__Exercise aim__.
Whenever a line in the listing contains "else", copy that line.

__Task input__.
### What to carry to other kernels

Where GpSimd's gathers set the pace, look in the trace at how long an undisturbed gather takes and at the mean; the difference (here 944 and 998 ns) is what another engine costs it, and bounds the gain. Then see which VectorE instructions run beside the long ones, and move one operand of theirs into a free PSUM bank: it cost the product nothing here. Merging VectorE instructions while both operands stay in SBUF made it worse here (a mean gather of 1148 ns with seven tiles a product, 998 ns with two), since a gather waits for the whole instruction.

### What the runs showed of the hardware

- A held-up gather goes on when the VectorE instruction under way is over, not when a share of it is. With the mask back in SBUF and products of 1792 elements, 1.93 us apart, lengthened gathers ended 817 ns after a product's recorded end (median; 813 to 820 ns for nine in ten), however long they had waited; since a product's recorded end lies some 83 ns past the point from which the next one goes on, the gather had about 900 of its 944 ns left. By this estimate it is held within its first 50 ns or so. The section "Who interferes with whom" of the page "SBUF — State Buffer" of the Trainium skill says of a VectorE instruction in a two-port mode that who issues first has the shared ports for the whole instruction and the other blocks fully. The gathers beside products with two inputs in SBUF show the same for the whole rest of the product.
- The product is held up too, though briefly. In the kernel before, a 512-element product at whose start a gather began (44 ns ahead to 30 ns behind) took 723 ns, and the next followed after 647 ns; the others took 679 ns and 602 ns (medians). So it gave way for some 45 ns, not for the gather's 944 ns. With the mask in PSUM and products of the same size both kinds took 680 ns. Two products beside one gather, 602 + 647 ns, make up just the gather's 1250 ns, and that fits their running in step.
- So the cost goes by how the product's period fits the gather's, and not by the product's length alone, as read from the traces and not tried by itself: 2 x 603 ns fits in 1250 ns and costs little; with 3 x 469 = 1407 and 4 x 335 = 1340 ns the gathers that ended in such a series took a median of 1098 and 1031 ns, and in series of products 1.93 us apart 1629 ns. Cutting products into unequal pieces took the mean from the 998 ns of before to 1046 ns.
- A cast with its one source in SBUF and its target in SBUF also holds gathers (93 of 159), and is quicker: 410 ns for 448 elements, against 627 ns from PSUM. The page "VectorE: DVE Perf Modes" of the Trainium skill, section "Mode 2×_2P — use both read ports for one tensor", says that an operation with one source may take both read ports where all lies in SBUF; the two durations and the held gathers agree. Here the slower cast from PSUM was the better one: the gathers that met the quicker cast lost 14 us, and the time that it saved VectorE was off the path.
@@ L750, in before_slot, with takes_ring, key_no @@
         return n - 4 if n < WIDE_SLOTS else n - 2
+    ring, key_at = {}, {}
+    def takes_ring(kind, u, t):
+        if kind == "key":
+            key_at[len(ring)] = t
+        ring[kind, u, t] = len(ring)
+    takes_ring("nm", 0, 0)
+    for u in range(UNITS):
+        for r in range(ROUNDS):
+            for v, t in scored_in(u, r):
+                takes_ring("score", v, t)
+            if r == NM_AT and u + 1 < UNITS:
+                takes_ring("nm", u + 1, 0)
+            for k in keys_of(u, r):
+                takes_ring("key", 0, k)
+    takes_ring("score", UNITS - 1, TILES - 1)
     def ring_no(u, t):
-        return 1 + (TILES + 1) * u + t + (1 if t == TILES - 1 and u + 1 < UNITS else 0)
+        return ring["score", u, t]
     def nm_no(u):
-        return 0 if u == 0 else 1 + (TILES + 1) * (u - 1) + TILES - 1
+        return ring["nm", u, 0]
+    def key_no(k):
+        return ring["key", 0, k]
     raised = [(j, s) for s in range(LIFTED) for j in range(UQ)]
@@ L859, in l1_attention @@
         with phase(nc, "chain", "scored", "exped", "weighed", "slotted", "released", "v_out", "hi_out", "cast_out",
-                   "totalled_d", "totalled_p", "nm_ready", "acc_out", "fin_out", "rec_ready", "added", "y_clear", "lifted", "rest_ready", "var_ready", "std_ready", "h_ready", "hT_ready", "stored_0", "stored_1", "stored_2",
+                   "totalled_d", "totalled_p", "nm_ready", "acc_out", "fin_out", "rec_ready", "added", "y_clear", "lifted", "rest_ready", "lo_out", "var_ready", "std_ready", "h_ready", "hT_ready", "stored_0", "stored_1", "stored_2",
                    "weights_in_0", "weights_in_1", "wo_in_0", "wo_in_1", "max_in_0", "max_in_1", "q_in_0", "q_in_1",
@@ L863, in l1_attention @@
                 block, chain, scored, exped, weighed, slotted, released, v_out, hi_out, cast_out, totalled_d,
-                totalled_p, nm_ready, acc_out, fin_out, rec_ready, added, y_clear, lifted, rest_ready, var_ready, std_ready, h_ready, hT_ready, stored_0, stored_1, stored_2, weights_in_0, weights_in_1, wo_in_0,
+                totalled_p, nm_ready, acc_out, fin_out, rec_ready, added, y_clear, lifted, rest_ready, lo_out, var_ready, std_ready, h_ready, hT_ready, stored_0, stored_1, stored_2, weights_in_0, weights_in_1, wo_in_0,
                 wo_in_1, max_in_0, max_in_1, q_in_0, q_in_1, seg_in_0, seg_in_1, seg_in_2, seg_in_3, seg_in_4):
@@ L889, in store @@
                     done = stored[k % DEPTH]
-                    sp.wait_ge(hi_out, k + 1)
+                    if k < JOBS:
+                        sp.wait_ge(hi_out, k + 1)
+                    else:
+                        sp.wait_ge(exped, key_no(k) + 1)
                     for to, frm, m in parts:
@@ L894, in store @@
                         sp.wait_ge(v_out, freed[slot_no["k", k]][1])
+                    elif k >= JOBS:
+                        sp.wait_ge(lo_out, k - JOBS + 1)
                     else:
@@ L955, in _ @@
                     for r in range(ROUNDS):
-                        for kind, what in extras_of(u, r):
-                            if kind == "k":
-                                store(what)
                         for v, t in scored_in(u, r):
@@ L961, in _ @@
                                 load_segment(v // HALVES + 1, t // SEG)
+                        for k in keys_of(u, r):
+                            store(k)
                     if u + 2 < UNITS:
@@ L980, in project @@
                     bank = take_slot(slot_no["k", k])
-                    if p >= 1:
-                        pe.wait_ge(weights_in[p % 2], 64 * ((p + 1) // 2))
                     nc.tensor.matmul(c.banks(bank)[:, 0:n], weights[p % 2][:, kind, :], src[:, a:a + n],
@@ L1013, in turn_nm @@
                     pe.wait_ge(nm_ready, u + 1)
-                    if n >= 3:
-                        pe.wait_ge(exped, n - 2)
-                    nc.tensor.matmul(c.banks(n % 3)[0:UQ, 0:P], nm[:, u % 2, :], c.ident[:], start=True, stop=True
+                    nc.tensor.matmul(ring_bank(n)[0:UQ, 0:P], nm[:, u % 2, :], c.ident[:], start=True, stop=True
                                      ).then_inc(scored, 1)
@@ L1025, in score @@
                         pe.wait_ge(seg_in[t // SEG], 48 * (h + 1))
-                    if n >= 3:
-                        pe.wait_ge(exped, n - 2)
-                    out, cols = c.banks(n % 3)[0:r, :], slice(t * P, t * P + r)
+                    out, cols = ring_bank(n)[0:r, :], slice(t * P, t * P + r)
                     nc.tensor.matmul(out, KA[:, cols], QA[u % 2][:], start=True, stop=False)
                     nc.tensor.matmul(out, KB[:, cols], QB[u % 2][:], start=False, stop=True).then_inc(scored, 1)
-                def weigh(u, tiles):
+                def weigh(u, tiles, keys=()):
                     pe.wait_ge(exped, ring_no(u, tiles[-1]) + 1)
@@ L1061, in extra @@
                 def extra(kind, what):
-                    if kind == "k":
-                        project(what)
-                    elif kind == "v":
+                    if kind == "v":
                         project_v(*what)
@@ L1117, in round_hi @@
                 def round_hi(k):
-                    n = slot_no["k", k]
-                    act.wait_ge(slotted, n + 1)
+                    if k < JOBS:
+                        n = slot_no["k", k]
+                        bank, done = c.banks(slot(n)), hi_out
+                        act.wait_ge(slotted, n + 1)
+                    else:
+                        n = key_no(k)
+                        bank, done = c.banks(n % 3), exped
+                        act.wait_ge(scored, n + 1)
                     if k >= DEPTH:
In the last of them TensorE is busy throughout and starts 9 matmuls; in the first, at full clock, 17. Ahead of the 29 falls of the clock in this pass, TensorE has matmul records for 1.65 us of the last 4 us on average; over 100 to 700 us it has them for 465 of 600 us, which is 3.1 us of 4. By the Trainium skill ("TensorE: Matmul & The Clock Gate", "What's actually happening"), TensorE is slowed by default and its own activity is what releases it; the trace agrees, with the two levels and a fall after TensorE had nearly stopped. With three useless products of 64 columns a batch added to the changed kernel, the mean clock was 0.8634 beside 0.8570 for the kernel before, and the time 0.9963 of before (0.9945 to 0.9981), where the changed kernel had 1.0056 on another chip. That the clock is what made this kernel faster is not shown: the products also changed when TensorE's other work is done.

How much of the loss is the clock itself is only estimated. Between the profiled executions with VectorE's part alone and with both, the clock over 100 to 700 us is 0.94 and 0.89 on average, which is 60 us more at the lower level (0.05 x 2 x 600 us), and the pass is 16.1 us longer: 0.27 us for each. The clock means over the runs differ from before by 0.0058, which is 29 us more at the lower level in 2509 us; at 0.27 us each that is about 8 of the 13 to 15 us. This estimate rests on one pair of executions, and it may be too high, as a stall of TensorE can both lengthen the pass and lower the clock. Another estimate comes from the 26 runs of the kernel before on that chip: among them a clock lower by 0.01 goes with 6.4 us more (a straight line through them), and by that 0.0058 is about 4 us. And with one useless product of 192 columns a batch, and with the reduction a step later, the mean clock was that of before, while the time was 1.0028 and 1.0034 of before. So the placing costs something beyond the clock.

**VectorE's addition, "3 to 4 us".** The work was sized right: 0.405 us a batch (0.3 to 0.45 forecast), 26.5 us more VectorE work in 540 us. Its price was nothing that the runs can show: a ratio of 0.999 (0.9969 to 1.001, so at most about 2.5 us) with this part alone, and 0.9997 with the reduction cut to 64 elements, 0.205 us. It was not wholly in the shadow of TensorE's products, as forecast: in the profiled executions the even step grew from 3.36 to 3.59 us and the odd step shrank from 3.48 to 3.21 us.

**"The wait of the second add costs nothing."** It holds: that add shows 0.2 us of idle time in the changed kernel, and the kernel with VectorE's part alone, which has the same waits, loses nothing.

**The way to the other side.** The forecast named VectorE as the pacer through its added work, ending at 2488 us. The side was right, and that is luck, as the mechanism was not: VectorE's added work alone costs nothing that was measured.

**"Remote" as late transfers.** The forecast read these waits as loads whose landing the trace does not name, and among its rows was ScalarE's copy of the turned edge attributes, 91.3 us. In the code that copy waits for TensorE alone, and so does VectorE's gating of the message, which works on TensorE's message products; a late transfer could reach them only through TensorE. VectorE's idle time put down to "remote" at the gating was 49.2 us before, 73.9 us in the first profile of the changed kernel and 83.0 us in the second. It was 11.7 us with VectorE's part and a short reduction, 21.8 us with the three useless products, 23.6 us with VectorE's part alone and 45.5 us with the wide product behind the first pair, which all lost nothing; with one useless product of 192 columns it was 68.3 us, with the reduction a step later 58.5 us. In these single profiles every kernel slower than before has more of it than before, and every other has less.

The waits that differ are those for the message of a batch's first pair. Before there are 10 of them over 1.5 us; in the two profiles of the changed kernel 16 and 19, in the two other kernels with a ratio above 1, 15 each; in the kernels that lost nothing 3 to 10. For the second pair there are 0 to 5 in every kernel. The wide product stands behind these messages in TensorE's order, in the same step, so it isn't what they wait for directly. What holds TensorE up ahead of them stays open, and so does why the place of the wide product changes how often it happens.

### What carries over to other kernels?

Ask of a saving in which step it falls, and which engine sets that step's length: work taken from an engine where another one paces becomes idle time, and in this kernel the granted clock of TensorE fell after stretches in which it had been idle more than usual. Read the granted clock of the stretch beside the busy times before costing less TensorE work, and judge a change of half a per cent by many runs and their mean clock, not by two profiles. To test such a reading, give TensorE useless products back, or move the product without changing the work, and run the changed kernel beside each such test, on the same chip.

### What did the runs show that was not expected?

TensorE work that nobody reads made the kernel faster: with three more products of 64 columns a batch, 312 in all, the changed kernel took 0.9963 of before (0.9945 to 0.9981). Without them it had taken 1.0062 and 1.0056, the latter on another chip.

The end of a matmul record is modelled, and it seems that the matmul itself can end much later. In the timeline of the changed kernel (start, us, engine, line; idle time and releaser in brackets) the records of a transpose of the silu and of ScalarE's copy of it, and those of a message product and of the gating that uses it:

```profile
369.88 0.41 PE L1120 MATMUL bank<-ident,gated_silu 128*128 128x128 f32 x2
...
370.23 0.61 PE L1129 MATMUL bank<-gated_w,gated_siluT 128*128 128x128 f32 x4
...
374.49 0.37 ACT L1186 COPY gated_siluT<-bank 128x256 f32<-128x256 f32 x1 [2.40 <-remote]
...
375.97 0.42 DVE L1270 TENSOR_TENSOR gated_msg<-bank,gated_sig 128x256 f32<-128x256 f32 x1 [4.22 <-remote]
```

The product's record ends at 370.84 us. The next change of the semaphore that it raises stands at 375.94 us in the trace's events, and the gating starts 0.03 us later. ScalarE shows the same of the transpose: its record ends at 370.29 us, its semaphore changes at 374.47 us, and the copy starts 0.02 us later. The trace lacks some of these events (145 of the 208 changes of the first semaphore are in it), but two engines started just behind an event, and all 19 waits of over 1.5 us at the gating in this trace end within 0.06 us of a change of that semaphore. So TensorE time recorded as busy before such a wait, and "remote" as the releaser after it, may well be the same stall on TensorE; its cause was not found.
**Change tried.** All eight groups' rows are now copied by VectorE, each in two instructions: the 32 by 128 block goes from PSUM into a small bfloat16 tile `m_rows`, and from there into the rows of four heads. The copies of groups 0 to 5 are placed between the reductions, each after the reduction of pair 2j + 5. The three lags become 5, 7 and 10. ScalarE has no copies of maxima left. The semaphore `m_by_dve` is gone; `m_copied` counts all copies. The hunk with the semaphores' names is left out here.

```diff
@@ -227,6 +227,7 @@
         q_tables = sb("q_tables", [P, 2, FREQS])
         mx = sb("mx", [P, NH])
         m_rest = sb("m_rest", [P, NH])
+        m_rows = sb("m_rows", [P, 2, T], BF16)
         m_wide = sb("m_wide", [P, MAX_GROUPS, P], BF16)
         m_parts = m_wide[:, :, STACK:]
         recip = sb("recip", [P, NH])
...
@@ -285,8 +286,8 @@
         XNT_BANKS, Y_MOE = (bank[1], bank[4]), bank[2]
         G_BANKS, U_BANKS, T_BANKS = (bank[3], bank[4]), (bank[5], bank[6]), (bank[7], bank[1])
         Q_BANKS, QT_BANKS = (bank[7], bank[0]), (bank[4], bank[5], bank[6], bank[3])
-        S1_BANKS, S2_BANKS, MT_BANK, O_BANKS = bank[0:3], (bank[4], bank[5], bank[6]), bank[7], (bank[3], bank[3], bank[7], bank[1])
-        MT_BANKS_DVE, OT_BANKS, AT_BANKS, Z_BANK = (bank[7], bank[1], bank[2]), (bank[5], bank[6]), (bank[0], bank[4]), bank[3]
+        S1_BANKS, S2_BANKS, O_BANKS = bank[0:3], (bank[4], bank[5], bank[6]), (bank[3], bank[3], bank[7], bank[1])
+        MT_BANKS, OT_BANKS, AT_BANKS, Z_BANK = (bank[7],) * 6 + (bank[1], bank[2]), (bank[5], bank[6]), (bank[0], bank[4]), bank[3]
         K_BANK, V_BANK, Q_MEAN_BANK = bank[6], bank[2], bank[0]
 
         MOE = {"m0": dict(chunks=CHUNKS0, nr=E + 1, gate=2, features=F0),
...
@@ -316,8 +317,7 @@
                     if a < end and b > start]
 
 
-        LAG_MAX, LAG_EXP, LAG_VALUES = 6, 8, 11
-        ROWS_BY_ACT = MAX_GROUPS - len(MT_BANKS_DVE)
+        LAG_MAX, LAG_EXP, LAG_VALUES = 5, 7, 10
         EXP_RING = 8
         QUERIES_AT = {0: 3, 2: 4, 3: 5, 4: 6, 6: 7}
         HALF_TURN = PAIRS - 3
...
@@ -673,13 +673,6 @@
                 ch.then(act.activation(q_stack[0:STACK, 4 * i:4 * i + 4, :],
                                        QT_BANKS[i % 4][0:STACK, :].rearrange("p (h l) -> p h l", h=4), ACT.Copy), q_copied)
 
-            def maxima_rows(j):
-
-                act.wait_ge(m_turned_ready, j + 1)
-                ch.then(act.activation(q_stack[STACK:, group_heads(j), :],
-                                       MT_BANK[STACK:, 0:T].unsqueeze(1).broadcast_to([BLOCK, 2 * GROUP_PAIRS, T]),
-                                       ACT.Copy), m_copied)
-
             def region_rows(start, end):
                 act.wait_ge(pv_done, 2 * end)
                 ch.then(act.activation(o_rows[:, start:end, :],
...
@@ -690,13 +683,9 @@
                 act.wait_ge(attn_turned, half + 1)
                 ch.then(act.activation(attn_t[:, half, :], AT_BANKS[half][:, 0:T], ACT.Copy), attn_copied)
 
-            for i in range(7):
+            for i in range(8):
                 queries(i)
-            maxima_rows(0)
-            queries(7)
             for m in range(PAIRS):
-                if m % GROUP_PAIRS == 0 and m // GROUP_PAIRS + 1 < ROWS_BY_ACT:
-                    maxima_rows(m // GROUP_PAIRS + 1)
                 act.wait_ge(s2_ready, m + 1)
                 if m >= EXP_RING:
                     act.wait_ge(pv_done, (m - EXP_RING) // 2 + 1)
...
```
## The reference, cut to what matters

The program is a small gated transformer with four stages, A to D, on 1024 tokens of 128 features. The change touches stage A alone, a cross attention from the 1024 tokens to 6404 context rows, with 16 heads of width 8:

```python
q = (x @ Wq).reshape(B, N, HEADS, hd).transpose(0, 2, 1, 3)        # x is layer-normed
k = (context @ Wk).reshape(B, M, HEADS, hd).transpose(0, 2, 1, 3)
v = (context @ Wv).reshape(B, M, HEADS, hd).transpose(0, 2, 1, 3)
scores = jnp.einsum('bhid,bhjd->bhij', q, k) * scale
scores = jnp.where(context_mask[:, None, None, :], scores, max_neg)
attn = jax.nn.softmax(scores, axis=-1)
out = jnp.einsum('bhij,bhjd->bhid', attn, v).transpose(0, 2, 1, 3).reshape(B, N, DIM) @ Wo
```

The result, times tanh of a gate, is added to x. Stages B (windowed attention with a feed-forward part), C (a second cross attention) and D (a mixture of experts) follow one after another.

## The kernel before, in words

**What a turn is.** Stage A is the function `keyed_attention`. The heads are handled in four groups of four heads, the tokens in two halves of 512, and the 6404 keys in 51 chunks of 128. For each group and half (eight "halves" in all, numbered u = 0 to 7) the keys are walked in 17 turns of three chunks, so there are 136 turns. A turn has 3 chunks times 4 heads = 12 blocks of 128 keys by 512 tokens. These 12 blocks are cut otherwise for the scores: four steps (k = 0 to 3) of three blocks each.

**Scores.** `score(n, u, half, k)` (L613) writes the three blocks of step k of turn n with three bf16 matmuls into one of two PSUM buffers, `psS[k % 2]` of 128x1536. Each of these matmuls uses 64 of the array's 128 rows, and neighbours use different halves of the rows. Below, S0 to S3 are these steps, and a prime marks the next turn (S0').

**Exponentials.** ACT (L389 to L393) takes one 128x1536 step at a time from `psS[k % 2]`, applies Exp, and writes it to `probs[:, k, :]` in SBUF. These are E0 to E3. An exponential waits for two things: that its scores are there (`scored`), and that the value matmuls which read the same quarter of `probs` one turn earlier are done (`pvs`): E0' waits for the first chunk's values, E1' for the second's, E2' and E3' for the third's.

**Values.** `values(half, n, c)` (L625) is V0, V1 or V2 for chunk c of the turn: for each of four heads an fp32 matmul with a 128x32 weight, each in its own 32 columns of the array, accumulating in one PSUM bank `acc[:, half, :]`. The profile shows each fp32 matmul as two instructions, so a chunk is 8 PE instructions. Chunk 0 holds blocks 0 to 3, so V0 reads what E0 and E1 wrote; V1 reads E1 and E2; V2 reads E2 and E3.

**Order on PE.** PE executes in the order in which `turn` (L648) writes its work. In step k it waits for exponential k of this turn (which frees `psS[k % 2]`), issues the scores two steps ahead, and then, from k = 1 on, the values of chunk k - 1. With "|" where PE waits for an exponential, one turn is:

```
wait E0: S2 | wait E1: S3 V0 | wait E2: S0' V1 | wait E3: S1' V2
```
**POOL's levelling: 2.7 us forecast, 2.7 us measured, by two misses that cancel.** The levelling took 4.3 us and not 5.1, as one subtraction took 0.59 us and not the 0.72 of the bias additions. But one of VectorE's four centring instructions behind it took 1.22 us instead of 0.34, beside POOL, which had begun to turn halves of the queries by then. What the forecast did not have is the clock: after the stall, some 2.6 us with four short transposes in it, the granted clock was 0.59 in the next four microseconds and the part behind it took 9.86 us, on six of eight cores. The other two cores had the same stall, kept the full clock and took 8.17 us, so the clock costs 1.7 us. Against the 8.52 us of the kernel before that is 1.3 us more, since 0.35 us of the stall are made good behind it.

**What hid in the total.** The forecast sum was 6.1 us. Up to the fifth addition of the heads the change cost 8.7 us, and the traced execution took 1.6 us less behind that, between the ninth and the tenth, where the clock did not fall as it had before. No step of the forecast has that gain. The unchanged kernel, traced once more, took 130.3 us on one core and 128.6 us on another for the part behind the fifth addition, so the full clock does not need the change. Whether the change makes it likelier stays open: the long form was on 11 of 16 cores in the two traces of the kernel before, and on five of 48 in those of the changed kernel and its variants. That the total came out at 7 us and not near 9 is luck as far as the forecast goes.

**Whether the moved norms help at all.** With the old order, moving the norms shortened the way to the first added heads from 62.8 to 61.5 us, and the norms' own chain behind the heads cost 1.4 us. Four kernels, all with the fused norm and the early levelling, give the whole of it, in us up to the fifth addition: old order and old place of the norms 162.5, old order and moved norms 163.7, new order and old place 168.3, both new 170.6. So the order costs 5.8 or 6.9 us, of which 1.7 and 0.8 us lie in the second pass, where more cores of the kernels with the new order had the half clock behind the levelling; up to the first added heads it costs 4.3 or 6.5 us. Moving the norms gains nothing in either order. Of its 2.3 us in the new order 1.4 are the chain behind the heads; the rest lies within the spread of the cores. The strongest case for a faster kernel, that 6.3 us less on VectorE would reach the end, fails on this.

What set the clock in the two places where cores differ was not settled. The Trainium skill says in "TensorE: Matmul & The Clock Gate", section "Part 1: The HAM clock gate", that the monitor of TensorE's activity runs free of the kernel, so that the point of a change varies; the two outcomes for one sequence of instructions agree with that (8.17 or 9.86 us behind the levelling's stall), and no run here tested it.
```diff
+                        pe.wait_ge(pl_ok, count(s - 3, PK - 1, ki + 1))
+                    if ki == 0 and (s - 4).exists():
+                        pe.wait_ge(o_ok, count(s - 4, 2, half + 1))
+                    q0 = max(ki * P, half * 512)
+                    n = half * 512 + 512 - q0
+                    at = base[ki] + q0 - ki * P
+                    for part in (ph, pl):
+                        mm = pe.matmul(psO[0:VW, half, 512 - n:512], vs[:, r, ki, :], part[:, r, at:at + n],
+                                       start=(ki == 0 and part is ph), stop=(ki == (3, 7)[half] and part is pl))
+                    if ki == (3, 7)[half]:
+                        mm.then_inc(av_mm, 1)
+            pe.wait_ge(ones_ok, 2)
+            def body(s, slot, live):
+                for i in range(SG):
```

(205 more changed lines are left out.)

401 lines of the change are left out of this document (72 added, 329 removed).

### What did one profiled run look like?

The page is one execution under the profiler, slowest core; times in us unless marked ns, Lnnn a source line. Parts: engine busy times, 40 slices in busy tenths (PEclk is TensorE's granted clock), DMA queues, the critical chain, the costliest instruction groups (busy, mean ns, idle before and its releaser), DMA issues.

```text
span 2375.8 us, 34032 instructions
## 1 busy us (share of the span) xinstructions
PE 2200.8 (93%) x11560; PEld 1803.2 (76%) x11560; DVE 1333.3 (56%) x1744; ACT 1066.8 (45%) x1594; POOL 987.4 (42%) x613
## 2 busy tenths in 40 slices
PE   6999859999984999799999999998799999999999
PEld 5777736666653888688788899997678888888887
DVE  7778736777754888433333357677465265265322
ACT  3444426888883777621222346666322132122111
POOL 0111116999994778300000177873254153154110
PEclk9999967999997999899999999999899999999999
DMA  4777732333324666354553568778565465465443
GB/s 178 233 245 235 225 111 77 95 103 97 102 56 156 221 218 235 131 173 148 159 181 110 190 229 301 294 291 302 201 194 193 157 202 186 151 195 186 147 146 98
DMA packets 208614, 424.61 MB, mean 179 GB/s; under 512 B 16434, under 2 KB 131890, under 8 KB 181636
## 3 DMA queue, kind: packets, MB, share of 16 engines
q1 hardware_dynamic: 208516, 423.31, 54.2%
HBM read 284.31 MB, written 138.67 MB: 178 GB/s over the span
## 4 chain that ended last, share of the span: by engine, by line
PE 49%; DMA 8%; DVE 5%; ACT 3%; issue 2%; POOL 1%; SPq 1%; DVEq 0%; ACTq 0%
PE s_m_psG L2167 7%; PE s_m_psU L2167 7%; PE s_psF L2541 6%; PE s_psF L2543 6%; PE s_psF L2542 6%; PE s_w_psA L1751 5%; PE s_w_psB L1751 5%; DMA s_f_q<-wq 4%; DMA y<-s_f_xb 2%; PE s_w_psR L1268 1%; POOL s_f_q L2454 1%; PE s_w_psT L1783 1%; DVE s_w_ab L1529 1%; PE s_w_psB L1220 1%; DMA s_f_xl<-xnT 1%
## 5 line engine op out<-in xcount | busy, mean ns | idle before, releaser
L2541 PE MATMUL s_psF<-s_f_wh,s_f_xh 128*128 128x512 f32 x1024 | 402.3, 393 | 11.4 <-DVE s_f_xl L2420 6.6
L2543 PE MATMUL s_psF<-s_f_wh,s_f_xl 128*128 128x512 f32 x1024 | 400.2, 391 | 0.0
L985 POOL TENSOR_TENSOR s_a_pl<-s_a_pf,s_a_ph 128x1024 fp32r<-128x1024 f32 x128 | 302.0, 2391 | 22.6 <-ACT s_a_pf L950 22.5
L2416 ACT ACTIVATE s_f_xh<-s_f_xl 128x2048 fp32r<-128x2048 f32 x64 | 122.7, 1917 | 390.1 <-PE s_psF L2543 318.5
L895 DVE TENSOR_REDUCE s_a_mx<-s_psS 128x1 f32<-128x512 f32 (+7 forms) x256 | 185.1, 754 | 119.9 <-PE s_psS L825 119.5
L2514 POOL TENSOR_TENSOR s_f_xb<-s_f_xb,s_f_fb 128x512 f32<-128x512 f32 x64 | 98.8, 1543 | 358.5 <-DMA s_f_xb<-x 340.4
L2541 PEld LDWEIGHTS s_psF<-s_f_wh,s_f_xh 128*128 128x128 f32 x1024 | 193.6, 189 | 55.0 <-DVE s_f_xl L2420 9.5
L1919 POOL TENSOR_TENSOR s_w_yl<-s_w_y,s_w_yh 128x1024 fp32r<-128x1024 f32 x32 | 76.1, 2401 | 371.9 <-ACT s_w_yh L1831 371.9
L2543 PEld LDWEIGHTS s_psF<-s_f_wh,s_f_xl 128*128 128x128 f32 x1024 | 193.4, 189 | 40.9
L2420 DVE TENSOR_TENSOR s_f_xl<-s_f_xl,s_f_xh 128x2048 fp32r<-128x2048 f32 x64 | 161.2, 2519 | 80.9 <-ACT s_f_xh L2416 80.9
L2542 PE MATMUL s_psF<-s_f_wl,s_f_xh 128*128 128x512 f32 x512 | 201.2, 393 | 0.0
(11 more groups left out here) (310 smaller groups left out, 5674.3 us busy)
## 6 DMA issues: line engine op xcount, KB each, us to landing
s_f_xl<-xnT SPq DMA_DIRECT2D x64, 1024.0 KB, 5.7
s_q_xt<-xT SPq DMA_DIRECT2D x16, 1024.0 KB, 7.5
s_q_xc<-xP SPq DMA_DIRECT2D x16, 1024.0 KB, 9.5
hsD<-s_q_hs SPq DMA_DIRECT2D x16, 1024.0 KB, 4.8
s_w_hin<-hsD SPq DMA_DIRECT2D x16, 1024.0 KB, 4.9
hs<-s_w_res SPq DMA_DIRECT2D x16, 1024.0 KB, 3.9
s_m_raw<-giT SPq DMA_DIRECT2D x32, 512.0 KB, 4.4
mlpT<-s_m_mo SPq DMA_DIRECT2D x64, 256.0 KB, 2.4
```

__Written solution__.
         return n - 4 if n < WIDE_SLOTS else n - 2
-        return 1 + (TILES + 1) * u + t + (1 if t == TILES - 1 and u + 1 < UNITS else 0)
-        return 0 if u == 0 else 1 + (TILES + 1) * (u - 1) + TILES - 1
+                    else:
                     else:
+                    else:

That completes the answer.